Mobility‐Aware Dynamic Task Offloading in Fog Computing: A Multi‐Objective Discrete PSO Approach

ABSTRACT Fog computing extends the Cloud to the network Edge, reducing latency for Internet of Things (IoT) applications. The dynamic Fog computing environment and user mobility present significant challenges in optimizing resource allocation and maintaining service quality. Task offloading decisions involve balancing multiple objectives, such as minimizing execution delay while constraining network usage and energy consumption. To address these challenges, a modified discrete Particle Swarm Optimization (PSO) based Mobility‐aware Dynamic Task Offloading (MDTO) algorithm is presented in this paper. MDTO introduces a modified velocity update mechanism tailored for the discrete decision space of task‐to‐device mapping and employs a weighted fitness function that simultaneously optimizes task completion rates and physical offloading distance. We implement the MDTO algorithm utilizing the iFogSim2 simulator and conduct a comprehensive performance evaluation using the Remote Patient Monitoring (RPM) healthcare application case study.
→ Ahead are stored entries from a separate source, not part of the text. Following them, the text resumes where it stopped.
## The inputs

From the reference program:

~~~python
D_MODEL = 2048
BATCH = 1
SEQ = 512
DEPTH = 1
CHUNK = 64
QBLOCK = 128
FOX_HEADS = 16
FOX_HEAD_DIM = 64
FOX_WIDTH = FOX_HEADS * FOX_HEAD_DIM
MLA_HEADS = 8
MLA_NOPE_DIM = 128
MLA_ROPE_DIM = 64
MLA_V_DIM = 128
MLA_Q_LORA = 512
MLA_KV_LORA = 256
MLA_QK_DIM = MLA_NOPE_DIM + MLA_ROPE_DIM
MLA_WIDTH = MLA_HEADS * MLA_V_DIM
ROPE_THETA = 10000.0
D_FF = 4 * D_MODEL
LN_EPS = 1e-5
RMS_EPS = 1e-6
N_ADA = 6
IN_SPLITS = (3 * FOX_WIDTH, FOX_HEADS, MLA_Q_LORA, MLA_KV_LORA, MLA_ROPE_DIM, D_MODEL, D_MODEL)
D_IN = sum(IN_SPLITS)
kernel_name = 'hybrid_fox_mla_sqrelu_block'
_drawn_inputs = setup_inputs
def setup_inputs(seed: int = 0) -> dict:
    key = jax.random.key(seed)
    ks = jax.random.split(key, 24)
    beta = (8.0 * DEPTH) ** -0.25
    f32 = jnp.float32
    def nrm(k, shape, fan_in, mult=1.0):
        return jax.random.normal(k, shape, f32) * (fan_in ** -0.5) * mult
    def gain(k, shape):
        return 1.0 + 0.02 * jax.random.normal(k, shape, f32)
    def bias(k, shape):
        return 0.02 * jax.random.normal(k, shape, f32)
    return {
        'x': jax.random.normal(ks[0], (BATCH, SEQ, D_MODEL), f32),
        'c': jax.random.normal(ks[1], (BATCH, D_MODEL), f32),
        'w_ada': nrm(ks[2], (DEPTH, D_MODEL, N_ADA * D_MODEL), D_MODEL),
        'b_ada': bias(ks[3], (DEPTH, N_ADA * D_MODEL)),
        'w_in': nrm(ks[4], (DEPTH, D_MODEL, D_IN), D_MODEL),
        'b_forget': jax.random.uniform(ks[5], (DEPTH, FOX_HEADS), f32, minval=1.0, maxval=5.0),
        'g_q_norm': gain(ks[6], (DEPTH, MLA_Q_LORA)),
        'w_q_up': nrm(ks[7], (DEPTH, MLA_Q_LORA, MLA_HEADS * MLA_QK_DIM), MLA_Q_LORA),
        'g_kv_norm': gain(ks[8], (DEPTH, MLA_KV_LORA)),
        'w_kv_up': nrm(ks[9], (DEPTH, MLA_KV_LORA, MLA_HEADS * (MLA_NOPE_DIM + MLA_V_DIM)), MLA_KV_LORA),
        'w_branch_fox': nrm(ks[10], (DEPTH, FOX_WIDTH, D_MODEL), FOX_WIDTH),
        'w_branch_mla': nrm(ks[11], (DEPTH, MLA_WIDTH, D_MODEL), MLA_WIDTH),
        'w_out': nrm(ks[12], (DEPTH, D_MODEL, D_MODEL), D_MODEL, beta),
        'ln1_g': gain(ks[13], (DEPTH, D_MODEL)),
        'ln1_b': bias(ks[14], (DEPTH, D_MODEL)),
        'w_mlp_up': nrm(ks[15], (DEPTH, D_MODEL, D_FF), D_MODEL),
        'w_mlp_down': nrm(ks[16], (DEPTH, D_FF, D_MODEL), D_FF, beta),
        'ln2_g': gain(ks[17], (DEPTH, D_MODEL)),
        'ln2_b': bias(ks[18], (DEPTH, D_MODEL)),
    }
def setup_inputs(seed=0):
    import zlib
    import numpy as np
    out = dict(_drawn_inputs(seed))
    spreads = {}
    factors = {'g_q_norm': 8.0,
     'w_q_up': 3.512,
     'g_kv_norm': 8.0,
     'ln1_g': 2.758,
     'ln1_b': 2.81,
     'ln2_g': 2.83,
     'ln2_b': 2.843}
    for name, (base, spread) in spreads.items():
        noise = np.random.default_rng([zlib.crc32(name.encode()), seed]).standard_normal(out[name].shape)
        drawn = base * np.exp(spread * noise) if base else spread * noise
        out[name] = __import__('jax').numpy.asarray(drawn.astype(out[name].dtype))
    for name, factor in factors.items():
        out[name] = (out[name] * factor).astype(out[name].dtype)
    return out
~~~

The performance of MDTO is compared against three baseline strategies: No offloading, a cluster‐based heuristic approach (FCTO), and a Genetic Algorithm‐based Task Offloading (GATO) strategy. Experimental results show that MDTO significantly outperforms these baseline strategies. Specifically, MDTO reduces latency, achieving an average loop delay of 153.17 ms, and minimizes the response time for offloaded tasks by approximately 58% compared to FCTO and GATO. Additionally, MDTO results in the lowest average offloading distance of 62.46 meters, in contrast to over 150 meters for FCTO and GATO. These findings validate MDTO as a promising solution for time‐sensitive, mobility‐aware Fog computing applications.